Haustarifvertrag
21.12.2010
Der Weihnachtsmann informiert
Am 16. Dezember 2010 fand nach kurzfristiger Ankündigung eine „Informationsveranstaltung“ des Betriebsrats Nürnberg statt. Die etwa 100 Anwesenden wurden über die folgenden Themen informiert: Einführung der elektronischen Urlaubskarte, Weiterführung der Kurzarbeit in OND und die Erläuterung der Nachberechnung.

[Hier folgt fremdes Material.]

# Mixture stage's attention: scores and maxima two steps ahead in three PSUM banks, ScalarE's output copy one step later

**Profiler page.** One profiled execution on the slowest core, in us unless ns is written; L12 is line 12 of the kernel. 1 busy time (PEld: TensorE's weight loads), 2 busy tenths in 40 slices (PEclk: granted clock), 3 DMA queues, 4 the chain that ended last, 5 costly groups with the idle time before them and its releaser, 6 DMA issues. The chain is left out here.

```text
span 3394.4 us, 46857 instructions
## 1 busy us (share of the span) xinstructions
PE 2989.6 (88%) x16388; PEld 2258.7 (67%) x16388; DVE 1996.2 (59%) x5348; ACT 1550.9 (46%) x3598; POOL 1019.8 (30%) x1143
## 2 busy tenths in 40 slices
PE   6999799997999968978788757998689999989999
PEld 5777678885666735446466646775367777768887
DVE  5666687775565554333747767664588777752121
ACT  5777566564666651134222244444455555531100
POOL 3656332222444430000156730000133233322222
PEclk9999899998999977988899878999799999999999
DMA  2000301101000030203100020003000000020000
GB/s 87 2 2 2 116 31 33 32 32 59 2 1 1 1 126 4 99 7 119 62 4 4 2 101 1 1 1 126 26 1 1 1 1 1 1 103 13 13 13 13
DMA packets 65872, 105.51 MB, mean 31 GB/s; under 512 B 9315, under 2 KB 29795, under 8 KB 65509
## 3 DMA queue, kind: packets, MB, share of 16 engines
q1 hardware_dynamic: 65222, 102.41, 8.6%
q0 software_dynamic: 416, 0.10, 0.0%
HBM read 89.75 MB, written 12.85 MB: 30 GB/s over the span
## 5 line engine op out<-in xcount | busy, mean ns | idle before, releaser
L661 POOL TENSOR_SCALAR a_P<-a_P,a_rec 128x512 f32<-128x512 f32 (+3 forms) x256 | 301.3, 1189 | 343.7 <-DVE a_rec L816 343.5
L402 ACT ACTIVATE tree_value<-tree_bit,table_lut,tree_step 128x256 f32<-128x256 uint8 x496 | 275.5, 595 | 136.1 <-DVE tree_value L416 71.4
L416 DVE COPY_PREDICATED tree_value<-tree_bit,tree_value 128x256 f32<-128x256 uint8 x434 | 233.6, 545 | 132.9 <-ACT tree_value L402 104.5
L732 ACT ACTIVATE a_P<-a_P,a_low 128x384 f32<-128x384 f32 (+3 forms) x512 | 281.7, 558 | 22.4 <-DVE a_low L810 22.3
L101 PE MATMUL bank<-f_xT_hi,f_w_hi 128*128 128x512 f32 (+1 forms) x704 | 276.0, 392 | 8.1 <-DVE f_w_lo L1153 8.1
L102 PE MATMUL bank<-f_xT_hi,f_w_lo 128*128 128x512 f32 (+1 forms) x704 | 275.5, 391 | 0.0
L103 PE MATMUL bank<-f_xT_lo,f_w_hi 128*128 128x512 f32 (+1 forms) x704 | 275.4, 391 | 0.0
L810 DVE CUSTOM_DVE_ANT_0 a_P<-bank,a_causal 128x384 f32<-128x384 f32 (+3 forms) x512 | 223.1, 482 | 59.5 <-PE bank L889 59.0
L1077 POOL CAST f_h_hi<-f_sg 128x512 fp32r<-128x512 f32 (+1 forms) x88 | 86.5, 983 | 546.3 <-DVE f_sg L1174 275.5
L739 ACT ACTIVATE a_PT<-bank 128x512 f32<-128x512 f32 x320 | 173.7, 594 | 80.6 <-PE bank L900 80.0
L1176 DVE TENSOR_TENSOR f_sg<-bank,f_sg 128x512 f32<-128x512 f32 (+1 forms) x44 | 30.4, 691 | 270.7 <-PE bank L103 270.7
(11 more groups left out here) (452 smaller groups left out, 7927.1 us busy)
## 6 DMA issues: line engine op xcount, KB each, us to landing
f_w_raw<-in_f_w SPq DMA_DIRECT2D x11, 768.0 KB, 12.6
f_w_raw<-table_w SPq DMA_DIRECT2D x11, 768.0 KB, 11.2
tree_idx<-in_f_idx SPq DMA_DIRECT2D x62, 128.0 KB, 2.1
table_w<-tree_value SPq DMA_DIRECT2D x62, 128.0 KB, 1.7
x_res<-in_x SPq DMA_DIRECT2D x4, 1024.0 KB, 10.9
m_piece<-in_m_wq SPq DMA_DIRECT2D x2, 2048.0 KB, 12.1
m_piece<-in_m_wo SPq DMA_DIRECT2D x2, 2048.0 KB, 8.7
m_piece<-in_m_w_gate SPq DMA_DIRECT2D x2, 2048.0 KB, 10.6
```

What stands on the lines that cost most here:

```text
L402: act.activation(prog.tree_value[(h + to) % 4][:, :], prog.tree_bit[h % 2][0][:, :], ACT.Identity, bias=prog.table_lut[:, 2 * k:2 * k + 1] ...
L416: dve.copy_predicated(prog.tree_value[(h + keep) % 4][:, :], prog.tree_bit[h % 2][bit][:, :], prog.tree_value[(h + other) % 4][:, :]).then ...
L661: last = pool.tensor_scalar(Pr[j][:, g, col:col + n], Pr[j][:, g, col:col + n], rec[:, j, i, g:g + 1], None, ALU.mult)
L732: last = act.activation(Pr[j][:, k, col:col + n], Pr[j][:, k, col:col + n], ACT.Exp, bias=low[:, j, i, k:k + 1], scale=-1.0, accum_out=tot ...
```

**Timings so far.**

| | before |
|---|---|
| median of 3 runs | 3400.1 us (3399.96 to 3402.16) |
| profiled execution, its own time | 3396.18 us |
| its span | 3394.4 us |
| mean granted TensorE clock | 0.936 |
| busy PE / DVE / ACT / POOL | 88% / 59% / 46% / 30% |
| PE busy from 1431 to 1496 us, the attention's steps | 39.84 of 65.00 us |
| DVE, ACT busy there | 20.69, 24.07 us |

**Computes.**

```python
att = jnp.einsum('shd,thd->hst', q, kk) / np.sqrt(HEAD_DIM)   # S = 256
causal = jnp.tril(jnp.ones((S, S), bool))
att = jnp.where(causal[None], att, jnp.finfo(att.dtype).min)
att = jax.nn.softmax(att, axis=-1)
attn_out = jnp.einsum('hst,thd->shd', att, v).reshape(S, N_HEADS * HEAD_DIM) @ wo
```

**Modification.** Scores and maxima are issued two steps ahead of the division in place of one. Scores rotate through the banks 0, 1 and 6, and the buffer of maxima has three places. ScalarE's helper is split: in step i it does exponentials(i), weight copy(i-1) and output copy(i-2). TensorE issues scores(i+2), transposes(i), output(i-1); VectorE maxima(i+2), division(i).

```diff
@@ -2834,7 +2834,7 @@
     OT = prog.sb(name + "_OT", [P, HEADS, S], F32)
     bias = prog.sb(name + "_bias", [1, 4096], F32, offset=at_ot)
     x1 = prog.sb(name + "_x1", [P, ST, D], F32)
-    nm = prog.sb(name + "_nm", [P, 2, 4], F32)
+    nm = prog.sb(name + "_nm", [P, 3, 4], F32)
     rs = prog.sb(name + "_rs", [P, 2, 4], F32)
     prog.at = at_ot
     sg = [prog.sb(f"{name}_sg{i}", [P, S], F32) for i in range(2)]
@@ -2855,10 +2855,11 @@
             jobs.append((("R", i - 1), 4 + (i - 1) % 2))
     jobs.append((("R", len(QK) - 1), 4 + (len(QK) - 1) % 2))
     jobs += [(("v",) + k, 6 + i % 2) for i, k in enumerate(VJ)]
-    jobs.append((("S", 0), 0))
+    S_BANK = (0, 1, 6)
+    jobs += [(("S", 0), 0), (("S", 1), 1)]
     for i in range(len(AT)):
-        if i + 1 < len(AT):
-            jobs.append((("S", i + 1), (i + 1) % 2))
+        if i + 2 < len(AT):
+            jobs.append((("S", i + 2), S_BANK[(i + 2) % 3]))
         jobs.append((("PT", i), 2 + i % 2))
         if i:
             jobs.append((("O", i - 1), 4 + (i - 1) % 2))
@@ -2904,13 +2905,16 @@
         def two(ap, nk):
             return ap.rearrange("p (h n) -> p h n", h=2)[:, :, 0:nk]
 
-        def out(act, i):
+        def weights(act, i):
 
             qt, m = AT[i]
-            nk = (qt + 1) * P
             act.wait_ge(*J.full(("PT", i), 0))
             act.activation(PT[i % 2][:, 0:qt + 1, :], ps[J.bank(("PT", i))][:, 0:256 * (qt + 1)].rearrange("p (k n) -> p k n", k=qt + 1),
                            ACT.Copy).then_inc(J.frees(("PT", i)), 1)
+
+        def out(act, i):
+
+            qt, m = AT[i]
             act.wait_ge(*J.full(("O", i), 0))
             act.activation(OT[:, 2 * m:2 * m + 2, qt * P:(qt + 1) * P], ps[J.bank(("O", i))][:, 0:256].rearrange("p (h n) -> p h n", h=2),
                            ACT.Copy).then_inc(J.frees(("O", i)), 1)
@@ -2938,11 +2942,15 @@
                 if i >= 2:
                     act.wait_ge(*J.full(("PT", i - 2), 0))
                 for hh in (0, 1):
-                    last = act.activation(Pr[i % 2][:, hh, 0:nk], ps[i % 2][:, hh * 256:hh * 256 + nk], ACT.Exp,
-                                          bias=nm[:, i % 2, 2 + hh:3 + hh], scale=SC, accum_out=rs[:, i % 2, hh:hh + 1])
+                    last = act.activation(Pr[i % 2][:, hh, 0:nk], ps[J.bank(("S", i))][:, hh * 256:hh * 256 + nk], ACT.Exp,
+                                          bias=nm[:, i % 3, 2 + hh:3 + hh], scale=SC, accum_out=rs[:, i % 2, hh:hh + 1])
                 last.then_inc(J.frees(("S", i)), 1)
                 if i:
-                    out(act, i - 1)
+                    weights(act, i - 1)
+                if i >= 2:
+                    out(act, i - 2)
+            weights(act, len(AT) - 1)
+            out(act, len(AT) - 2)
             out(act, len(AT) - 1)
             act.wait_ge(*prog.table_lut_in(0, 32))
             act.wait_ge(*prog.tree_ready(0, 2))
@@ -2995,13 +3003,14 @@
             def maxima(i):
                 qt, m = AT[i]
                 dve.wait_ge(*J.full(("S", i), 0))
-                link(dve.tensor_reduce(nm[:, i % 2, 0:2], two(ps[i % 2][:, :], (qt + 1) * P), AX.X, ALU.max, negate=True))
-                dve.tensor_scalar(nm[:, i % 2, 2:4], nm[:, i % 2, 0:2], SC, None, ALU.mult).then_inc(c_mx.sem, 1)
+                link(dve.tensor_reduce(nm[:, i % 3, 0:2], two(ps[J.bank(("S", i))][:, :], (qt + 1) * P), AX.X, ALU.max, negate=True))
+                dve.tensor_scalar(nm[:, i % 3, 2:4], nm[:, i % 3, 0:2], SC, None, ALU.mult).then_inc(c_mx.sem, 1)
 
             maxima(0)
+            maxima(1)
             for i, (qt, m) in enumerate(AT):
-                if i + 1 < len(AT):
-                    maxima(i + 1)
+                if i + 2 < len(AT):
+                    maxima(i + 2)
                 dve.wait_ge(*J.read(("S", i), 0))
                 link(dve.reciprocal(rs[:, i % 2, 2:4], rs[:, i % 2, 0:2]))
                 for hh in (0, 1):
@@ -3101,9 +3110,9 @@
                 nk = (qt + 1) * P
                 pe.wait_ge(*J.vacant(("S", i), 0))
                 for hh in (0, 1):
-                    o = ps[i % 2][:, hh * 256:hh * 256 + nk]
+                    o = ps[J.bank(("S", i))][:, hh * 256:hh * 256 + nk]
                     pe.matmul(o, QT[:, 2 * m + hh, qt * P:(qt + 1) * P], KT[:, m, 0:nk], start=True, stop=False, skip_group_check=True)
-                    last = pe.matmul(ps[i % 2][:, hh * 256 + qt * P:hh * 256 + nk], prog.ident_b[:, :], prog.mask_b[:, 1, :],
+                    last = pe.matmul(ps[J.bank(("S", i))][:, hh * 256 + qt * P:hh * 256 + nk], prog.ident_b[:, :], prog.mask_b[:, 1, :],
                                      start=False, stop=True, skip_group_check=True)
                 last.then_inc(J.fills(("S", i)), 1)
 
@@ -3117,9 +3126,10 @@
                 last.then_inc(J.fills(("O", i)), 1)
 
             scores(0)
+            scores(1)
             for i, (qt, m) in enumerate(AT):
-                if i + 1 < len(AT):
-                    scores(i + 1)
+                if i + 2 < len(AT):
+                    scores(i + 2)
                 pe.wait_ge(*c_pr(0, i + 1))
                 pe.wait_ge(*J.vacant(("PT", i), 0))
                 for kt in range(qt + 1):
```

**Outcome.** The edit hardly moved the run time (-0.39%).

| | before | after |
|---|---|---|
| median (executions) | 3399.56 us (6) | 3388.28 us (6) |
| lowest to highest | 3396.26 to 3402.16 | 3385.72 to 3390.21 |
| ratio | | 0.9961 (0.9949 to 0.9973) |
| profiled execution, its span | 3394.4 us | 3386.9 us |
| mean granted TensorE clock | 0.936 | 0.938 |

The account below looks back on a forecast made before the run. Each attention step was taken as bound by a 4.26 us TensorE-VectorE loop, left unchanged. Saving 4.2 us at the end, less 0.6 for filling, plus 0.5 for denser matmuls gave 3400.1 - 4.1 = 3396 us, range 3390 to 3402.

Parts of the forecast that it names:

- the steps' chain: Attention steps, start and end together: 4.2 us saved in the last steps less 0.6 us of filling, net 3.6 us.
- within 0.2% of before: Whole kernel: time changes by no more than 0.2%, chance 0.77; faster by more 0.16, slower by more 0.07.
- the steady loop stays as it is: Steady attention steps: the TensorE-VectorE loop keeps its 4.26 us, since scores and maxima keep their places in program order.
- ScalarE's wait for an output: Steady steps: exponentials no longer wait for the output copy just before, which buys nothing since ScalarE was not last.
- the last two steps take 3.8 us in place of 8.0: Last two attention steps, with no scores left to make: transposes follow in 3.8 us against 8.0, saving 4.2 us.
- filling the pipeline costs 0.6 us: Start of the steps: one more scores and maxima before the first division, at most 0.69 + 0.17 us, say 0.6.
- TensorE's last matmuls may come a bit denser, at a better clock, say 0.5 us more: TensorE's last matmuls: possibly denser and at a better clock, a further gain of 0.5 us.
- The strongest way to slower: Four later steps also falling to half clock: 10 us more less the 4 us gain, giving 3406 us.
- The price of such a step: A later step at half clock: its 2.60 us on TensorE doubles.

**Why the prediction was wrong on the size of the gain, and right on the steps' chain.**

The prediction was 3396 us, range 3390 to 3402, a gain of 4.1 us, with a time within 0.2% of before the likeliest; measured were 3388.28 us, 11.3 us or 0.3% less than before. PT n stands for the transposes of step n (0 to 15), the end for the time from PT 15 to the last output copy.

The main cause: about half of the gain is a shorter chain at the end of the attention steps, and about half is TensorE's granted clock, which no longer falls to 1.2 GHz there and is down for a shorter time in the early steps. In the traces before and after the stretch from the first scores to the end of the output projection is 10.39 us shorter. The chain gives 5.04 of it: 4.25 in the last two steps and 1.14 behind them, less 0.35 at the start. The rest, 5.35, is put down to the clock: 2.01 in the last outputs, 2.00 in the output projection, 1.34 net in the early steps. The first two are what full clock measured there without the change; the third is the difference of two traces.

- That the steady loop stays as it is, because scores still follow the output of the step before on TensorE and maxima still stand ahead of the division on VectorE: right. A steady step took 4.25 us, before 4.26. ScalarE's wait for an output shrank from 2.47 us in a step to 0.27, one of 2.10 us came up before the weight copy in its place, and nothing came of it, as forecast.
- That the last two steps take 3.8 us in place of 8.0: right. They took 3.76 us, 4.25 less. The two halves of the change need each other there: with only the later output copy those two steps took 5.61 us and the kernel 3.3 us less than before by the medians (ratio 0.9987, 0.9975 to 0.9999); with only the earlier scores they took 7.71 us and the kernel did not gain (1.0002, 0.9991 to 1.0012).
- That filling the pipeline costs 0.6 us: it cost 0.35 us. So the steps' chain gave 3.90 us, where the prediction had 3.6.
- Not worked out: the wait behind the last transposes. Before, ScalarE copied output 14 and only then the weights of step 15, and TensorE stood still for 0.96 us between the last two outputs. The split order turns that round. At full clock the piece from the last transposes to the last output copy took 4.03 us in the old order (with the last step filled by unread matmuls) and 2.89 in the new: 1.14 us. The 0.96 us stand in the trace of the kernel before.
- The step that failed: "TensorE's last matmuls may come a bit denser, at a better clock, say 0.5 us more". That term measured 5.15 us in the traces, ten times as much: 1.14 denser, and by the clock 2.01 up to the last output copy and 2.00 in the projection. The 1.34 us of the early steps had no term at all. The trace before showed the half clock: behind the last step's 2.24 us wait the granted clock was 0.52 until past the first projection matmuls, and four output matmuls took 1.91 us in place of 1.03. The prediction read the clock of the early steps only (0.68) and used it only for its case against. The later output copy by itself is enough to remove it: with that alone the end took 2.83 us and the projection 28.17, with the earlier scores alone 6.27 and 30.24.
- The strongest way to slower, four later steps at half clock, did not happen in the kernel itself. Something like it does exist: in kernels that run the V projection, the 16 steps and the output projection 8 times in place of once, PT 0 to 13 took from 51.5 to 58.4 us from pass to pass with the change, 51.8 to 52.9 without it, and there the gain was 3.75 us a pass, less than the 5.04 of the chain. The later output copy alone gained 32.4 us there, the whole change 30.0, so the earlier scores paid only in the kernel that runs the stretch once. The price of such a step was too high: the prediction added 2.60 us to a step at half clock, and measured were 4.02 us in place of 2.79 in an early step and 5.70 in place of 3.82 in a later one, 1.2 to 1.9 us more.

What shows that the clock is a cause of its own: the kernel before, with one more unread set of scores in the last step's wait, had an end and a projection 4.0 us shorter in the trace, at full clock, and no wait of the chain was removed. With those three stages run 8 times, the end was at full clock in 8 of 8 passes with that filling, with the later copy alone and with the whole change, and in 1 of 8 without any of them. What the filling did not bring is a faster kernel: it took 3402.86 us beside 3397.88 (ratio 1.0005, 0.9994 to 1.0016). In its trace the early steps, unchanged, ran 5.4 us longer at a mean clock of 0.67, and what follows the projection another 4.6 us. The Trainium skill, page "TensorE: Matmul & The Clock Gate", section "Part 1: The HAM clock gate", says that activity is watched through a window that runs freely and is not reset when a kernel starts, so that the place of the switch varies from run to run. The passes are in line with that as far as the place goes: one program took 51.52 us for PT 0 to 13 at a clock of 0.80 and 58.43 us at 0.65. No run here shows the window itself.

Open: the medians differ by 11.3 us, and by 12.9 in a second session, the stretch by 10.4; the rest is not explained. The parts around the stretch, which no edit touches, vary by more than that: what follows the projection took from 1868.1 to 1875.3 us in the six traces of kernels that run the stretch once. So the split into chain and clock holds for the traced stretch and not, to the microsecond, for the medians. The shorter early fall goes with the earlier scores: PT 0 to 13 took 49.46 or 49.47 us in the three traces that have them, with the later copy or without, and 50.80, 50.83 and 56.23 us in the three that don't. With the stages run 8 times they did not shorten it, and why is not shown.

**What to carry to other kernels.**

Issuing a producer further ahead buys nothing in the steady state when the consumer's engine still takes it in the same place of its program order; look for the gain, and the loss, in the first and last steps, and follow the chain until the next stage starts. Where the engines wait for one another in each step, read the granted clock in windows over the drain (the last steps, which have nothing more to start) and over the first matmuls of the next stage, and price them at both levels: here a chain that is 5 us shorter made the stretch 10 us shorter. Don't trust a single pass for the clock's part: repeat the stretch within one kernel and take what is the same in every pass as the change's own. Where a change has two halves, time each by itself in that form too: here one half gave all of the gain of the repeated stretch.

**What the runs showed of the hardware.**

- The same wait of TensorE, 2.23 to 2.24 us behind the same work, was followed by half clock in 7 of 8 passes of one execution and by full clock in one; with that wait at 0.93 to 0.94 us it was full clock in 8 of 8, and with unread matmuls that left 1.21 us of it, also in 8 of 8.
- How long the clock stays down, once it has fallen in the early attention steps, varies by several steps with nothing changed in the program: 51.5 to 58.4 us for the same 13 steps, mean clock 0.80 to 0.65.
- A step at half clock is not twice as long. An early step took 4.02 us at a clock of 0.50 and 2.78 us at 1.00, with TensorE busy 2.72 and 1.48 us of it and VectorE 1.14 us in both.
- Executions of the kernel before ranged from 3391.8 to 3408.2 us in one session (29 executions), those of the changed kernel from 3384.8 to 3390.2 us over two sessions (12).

Elektronische Urlaubskarte
Ab 2011 soll ein neues Tool eingeführt werden, das die jetzige Urlaubskarte in Nürnberg ersetzen wird. Dieses Tool, so der Betriebsratsvorsitzende, solle dazu führen, dass das, was im ALU-Intranet vereinbart wurde, verbindlich sei.
Allerdings gibt es dabei ein kleines Problem: Falls der Vorgesetzte den Antrag nicht gleich genehmigt, wird das Tool ihn lediglich nur einmal daran erinnern. Danach muss sich der Mitarbeiter selbst darum kümmern, dass seine Urlaubskarte „abgezeichnet“ wird!
Interessant dabei ist die Tatsache, so der BR Vorsitzende, dass das Tool für die elektronische Urlaubskarte auch das Tool für die elektronische Zeiterfassung ist. Die elektronische Zeiterfassung gelte ALU-bundesweit, bloß am Standort Nürnberg nicht. Man könne aber dort das Excel-Tool weiterhin benutzen ...
Kurzarbeit OND
Es wurde berichtet, dass der Betriebsrat über die Verlängerung der Kurzarbeit verhandelt hätte.
Die Forderungen des BRs dazu:
- Aufzahlung auf das Kurzarbeitergeld
- maximal 10 Kurzarbeitertage
- Beschäftigungssicherung bis zum Jahr 2015
- neue Einstellungen von Mitarbeitern
Das Angebot der Firma dazu:
- Keine Aufzahlung, weil im Haustarifvertrag darüber nichts geregelt ist. („So ist es“, meinte der BR-Vorsitzende dazu)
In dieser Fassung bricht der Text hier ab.